The New York Times has an article today on the plight of Central Falls, Rhode Island, a 19,000-population industrial city that may declare bankruptcy under the fiscal weight of $80 million in pension obligations for police and fire officers. Unlike some coverage of municipal fiscal woes, this one does not dance around the way some of the problem originates in misguided labor policy:
The city, just north of Providence, is small and poor, but over the years it has promised police officers and firefighters retirement benefits like those offered in big, rich states like California and New York. These uniformed workers can retire after just 20 years of service, receive free health care in retirement, and qualify for full disability pensions when only partly disabled.
“Promised” is a word of art here, because the city wasn’t really making all of these concessions on a voluntary basis, as its negotiator explains:
state law called for binding arbitration, which for many years was a clubby process that emphasized comparable benefits all across the state more than any city’s ability to pay.
“Binding” arbitration, just to be clear, does not mean that the city agreed beforehand to settle disputes with the unions by way of arbitration; it means that state law imposed an arbitrator’s edict whether city managers ever signed up for the arbitration route or not. It thus differs from the contractually specified arbitration upheld lately in consumer contexts by the U.S. Supreme Court in AT&T v. Concepcion, a decision assailed by many of the same politicos who see no problem with genuine mandatory arbitration in the labor context.
The crisis in municipal finance wrought by binding public‐sector arbitration and related laws comes as no surprise to readers who remember Cato’s excellent 2009 study “Vallejo Con Dios: Why Public Sector Unionism Is a Bad Deal for Taxpayers and Representative Government” by Don Bellante, David Denholm, and Ivan Osorio. (The California city of Vallejo declared bankruptcy in 2008 following the failure of negotiations with police and fire unions over unsustainable compensation.)

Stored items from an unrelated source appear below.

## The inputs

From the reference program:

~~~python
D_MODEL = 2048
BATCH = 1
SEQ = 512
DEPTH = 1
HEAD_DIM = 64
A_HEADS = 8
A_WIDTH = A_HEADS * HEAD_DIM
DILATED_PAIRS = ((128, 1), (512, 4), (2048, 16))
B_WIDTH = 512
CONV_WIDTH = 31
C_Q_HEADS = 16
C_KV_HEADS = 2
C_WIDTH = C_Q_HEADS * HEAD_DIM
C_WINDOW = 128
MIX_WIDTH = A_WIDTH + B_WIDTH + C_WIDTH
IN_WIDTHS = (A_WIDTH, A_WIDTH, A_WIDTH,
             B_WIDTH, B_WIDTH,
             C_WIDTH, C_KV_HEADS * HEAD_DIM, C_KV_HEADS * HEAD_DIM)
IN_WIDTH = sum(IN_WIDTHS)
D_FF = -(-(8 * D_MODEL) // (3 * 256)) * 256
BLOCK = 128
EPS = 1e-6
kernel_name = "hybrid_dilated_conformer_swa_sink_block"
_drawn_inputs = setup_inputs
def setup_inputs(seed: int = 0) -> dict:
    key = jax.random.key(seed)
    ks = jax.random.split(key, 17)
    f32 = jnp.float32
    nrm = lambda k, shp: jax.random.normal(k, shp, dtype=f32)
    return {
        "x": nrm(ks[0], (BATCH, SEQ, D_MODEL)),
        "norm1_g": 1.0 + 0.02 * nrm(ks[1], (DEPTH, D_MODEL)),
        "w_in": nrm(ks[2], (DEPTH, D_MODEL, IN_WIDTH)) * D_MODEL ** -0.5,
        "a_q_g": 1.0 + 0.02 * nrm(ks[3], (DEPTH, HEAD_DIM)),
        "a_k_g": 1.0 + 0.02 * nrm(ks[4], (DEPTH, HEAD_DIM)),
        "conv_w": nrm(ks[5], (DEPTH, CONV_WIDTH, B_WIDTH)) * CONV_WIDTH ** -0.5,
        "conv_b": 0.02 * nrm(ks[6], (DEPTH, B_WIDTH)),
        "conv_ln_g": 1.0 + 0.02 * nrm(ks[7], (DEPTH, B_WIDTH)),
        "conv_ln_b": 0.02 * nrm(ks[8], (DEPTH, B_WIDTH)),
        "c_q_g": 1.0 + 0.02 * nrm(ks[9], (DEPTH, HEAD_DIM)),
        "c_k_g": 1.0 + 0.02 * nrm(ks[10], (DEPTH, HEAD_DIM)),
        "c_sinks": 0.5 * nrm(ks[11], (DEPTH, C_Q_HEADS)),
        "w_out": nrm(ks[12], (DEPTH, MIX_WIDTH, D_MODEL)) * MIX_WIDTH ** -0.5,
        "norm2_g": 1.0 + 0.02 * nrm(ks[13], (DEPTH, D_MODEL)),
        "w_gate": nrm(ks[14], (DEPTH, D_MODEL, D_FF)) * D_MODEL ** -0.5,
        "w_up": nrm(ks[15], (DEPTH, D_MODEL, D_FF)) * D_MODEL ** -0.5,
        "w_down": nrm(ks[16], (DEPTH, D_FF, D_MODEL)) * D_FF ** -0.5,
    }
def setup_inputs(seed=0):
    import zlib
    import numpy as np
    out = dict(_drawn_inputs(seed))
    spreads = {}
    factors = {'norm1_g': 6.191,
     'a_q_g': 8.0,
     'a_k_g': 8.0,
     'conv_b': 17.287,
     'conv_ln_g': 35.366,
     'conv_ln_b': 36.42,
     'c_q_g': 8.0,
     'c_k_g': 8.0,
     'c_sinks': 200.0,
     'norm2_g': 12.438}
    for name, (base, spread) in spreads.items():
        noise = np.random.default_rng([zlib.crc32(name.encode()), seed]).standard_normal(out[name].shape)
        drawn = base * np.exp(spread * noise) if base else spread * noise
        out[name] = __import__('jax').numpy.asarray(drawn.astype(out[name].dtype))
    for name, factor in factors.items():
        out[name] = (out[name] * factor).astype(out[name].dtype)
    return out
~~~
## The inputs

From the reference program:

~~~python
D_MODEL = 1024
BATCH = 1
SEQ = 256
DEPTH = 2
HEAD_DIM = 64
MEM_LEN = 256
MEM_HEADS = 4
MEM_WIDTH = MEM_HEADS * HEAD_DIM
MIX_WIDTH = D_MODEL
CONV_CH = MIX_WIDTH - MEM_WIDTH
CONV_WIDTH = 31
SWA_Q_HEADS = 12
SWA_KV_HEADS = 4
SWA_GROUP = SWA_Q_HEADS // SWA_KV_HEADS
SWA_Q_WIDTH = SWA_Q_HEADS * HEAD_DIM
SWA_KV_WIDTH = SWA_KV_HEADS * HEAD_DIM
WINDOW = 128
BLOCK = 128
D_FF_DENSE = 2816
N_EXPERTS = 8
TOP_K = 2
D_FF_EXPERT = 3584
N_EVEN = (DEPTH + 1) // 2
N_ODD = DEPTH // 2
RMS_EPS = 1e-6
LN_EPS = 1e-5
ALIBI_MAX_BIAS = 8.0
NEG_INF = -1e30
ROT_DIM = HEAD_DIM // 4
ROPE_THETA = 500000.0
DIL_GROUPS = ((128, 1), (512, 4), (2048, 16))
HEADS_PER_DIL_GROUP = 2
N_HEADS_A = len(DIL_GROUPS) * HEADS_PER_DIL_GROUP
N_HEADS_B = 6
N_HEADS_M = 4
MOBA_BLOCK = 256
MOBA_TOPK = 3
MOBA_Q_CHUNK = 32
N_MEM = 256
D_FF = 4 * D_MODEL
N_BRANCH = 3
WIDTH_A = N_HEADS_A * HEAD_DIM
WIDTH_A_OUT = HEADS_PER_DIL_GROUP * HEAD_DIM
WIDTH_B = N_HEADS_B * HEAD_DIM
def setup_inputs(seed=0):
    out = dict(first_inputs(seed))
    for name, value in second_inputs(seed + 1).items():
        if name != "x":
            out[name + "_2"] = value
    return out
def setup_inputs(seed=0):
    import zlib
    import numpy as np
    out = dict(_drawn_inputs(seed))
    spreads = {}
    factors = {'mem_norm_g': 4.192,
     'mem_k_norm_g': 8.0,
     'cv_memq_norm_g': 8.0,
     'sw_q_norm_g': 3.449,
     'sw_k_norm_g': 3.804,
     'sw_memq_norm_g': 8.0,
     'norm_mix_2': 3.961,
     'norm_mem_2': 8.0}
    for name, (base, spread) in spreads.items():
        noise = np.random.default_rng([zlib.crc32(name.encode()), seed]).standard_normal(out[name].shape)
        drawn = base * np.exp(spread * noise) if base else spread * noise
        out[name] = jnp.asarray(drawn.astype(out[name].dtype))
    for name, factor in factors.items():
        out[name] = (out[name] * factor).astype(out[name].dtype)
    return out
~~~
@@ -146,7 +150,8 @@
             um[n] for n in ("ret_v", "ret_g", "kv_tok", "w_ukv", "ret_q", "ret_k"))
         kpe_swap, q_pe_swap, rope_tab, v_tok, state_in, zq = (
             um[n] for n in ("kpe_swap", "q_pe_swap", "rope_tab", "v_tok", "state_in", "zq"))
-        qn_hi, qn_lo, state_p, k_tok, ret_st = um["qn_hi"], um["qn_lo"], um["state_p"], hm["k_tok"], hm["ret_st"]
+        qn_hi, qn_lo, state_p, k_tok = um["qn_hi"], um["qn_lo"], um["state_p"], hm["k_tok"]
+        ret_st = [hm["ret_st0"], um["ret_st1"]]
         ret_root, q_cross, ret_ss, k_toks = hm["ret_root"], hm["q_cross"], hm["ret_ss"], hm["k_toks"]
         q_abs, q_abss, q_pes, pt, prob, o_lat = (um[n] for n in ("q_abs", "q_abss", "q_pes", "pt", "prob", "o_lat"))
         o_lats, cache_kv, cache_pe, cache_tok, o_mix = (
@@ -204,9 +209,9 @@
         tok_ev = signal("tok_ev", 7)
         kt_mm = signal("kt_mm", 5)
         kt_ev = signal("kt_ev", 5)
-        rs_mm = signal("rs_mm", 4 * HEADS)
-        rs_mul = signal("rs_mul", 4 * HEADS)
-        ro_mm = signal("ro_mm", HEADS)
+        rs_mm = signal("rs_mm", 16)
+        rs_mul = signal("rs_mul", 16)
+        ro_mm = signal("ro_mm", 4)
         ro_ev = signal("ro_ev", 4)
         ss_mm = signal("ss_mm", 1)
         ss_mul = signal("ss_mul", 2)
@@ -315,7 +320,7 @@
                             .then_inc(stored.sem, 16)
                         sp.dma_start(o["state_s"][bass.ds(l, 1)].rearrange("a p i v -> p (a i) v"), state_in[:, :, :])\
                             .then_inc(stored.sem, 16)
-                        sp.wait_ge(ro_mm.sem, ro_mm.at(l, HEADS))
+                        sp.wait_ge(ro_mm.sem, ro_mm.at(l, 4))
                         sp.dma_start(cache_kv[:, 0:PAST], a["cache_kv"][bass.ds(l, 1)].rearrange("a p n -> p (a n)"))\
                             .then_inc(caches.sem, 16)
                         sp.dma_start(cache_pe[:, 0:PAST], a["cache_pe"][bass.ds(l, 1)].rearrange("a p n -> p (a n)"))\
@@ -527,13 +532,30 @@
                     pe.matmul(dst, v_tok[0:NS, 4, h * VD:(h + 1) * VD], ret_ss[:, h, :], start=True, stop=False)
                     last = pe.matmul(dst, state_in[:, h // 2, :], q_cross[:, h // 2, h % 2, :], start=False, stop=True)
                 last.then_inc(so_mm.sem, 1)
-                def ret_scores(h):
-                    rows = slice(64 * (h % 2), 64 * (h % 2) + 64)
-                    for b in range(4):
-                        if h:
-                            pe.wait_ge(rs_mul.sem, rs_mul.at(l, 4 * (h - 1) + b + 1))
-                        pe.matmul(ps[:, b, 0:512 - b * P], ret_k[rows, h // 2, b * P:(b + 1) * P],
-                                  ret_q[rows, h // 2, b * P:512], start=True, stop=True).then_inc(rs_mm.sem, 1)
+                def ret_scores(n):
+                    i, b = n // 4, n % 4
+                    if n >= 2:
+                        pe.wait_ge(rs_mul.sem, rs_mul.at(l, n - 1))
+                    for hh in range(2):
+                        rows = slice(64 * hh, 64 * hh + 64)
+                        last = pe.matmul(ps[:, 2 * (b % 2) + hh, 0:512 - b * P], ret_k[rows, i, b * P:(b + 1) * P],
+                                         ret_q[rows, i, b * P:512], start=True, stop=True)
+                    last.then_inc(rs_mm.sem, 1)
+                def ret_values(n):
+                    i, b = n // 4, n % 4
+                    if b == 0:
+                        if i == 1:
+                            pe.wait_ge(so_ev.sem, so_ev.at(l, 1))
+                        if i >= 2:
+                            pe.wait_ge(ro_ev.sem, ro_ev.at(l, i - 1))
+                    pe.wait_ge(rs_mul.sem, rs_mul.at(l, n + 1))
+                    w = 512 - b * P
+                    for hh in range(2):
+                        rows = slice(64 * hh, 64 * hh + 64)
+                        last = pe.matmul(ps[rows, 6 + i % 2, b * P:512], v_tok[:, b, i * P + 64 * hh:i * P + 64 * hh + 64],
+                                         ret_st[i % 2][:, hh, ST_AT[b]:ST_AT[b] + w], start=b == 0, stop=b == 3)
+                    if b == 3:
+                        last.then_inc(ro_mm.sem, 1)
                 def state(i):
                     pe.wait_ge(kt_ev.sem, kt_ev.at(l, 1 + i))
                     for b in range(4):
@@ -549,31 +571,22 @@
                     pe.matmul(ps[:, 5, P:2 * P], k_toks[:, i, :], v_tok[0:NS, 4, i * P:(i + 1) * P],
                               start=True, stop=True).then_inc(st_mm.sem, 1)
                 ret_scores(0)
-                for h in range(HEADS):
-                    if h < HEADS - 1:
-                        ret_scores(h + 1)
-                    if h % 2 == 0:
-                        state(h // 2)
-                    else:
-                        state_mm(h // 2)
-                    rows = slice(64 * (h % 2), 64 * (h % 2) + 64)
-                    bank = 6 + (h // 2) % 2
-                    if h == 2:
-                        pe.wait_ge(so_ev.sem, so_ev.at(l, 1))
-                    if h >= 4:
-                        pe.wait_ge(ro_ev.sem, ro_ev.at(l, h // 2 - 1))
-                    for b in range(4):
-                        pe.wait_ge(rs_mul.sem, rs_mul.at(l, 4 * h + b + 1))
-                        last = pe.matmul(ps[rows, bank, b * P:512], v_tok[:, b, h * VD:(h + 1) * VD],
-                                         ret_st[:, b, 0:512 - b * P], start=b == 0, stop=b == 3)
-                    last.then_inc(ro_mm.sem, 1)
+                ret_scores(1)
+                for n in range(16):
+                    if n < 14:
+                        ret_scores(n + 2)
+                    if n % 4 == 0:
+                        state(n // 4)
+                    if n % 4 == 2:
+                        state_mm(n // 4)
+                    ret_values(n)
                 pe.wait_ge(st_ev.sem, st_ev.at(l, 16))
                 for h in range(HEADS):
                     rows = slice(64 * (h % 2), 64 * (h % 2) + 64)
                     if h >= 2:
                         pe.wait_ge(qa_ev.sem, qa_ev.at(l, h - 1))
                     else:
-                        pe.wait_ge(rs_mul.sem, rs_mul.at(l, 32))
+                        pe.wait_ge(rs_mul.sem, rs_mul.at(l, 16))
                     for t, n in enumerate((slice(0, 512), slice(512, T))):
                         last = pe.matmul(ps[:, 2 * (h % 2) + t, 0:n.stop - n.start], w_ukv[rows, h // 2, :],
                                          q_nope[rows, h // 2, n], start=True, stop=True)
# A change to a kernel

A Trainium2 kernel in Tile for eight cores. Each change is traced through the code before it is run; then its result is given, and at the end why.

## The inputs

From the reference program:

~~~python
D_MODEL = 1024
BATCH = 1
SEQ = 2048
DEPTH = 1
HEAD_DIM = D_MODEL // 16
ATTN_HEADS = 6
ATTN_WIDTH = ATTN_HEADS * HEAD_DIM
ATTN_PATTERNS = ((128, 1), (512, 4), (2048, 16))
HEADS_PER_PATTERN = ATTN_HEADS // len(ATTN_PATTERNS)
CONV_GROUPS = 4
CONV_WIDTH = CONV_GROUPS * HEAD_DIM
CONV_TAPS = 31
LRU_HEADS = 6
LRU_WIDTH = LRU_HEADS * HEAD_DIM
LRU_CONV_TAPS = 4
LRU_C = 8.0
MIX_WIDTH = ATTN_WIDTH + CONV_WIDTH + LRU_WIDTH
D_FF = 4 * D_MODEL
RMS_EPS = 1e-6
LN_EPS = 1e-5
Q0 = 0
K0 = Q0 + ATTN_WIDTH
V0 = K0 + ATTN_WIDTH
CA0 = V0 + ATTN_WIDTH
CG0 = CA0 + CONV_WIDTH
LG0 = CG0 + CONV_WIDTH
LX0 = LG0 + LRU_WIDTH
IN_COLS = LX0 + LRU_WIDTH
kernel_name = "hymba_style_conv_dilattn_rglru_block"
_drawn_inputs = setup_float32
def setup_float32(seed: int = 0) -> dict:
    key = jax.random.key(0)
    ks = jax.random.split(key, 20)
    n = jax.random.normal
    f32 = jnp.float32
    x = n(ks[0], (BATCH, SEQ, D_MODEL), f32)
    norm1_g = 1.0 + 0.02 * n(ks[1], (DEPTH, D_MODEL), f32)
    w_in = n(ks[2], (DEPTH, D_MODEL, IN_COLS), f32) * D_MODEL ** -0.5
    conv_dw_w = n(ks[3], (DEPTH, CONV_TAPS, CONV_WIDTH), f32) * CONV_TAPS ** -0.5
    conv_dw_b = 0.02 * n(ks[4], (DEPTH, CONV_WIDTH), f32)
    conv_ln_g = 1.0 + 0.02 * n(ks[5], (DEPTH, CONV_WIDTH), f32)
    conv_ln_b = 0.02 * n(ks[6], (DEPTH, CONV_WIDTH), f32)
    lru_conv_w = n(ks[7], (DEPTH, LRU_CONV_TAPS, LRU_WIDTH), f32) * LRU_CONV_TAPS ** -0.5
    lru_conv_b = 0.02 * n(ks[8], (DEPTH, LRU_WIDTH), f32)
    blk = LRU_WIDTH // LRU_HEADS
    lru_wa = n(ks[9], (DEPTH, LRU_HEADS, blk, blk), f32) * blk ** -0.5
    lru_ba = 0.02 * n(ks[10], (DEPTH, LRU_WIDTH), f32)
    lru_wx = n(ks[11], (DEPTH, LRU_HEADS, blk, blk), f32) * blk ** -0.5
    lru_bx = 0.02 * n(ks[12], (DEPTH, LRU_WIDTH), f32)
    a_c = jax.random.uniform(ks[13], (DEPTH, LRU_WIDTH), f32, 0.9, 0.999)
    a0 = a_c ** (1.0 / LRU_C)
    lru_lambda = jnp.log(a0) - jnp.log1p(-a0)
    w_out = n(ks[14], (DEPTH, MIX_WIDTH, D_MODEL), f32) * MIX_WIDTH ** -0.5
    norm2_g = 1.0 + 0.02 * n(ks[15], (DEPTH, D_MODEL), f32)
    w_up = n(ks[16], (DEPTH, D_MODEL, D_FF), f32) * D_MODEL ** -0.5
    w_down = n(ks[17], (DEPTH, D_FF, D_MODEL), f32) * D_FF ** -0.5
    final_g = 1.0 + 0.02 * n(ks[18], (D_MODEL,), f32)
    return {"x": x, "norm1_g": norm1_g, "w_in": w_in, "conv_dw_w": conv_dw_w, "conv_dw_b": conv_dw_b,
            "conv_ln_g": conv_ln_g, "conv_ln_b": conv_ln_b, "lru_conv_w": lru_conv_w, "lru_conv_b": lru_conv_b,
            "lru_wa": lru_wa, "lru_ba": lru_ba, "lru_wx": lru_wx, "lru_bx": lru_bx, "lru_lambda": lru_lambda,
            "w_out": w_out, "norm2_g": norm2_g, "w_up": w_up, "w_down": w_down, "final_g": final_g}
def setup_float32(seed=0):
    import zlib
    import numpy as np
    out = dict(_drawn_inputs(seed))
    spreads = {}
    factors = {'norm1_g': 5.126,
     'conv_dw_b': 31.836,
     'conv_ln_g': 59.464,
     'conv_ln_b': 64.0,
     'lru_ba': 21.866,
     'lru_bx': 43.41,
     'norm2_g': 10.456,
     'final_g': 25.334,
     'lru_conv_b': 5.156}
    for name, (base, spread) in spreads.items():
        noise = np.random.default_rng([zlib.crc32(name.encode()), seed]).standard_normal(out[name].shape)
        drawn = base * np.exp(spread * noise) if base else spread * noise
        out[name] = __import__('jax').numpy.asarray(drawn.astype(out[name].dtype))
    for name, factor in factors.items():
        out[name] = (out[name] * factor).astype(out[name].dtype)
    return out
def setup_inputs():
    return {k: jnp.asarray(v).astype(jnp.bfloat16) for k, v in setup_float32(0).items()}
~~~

One point the otherwise thorough Times article omitted: many politicians in Washington have worked for years to impose a Central‐Falls‐like legal climate on states and localities lucky or farsighted enough to have avoided one in the past. During last fall’s lame duck session, then‐Majority Leader Harry Reid (D‑Nev.) tried to push through the truly appalling Public Safety Employer–Employee Cooperation Act, which not only would have forced police and fire unionization on reluctant states and localities but also provided that in case of impasse (quoting Heritage) “States would have to provide a dispute resolution mechanism, such as binding arbitration.” And the misnamed Employee Free Choice Act (EFCA), a priority of President Obama during his first years in office, would have imposed binding arbitration on the private sector. Central Falls may now be hurtling toward the waterfall, but how many other communities are just one political shove away from plunging into the same fiscal rapids?